Pose uses the aspirations voiced in Paris is Burning to ground the desires of the fictive characters, many influenced by naturalized notions of white success. Pose, however, develops upon these dreams and uses them to build storylines that refute desires for white acceptance, instead displaying the power of strong relationships within their own community. For instance, in season two, Angel, a Black trans woman, is repeatedly courted by ‘Stan,’ her on-again-off-again-white-executive-suburban boyfriend, as he frequently entices her with offers to move in with him. Stan symbolizes her opportunity to be “kept,” and protected from the burdens that come with her identity. After joining a new house and experiencing the support of her community, Angel rejects Stan’s final offer, despite it being a dream that she voiced on previous episodes.

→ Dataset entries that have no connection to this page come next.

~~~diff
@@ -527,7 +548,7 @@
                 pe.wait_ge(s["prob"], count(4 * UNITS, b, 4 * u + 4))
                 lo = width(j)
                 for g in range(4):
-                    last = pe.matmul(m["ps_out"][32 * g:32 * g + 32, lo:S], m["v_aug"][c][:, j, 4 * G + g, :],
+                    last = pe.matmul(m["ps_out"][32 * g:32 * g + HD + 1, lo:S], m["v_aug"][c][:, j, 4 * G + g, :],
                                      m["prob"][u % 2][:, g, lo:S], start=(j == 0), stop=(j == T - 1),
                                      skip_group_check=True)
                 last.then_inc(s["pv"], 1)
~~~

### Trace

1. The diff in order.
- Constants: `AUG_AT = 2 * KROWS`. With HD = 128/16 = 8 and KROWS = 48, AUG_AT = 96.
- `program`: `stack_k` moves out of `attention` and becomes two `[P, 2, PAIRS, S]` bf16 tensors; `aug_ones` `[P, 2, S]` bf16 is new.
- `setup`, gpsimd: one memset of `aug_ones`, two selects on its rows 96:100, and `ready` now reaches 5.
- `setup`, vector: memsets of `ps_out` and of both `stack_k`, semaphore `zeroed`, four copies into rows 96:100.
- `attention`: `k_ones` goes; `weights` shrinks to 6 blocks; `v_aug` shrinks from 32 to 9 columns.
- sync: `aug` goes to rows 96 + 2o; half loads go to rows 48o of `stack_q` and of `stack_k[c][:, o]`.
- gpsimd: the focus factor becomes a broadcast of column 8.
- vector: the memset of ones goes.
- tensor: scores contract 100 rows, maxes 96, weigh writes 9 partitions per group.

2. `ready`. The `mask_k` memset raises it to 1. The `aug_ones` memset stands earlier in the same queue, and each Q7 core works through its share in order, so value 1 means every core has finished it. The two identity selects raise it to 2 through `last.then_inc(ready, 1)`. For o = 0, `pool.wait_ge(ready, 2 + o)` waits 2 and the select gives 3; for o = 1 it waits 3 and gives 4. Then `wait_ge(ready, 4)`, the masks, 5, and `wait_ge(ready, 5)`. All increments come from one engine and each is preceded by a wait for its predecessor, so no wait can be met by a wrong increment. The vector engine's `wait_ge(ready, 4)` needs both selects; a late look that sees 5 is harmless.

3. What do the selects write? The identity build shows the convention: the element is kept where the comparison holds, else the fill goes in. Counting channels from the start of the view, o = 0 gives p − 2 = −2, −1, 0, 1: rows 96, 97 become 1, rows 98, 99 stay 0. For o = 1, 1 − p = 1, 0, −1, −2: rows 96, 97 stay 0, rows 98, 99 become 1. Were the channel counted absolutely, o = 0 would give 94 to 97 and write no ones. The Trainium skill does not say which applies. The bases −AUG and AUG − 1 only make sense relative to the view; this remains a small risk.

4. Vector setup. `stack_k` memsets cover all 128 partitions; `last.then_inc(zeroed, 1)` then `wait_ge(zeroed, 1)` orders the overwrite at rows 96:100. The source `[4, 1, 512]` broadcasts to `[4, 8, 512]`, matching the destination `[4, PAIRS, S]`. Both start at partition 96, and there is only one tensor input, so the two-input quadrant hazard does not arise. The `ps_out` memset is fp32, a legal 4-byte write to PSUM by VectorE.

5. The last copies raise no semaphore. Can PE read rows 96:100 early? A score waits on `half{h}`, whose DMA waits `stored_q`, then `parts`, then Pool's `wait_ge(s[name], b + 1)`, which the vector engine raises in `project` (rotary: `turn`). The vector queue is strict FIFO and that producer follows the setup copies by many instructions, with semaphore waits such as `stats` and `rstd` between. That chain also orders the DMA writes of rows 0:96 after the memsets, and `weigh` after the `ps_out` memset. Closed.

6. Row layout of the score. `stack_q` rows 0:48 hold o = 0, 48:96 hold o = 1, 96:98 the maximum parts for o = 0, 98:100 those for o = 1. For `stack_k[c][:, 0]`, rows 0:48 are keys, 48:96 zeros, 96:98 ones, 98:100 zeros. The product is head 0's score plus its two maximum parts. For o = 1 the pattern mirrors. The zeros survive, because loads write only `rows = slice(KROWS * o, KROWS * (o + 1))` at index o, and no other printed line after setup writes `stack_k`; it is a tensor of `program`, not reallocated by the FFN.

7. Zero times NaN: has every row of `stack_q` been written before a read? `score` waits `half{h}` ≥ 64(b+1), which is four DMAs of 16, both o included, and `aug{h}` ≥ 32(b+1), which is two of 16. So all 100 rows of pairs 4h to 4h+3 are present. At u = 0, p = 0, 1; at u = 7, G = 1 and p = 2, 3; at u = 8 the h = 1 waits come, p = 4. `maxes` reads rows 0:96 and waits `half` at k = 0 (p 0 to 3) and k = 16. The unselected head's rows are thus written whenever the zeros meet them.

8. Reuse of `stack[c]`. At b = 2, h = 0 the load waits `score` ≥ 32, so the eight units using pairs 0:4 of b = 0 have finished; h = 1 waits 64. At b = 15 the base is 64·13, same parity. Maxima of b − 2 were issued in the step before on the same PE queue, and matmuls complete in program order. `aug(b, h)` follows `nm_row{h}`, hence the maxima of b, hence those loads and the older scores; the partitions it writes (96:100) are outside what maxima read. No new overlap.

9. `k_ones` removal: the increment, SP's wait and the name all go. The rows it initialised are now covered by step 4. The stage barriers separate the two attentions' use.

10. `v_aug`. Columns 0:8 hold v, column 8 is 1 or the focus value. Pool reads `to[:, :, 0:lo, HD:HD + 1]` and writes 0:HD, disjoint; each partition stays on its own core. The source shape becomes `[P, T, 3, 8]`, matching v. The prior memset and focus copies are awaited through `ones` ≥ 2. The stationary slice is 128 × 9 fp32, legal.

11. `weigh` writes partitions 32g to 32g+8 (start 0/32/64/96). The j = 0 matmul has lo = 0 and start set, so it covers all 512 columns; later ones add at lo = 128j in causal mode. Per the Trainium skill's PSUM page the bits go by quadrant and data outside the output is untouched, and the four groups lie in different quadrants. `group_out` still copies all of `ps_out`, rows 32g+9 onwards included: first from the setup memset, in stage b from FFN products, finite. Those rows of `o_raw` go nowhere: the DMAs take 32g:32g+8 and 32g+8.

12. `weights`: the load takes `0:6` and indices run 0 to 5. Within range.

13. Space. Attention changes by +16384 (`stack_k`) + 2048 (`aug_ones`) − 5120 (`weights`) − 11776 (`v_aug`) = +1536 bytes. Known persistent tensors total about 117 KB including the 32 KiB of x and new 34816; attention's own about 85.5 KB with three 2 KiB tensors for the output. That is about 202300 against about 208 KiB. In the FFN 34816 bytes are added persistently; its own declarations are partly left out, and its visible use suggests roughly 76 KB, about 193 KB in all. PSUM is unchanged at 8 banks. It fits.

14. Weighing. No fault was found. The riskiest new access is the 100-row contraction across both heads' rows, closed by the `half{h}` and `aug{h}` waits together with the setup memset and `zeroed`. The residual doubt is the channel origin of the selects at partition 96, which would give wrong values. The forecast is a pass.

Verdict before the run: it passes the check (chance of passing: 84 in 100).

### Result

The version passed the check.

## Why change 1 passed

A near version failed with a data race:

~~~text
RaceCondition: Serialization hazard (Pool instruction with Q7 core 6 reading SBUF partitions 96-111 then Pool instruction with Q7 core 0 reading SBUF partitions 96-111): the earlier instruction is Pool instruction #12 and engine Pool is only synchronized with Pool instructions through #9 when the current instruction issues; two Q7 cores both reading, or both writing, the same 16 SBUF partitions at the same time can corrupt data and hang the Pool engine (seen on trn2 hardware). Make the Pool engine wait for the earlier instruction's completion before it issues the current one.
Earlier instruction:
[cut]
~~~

With the support of her house, Angel realizes that she does not need a white man to achieve her dreams and shape her world. Pose encapsulates the world parallel to the community documented in Paris is Burning, yet it does so by rejecting the appeal of the “white saviour” and realigning Black ideas of success to favour family and self-love.
Though representations of Harlem’s 1980s’ drag-ball circuit are now largely utilized by the Black community, many artists who use Paris is Burning’s iconography and rhetoric are not LGBTQ+. Music videos produced by celebrities such as Beyonce, Ciara, and Azealia Banks reference the culture documented by Paris is Burning, but do not speak to their appropriation and subsequent popularization of a culture that is not their own. Thus, the drag-ball community is still exploited and used for monetary gain. Moreover, the popular reality series RuPaul’s Drag Race, a TV show hosted by a Black gay man, is heavily modelled on Paris is Burning. RuPaul Charles, the host of Drag Race, however, has made comments that disqualify trans women from his show, thereby undermining the progress Drag Race has made as a popular LGBQT+ TV show.
Pose, although taking leaps and bounds in progress through its advocation for emic Black and Latinx trans and queer representation, is still ultimately produced by Murphy, a white, cisman. Therefore, there is still moves to be made in garnering complete representation for trans and queer people of colour. Wider visibility, however, also heightens the opportunity for audiences to understand that colonialism, racism, and transphobia are forever entwined, enforcing the development of emic representation for trans and queer people of colour.
Bella Silverman is a double major in history and art history at McGill University. Bella’s academic goal is to uncover histories that are normally concealed due to patriarchal structures and the systematic canonization of history.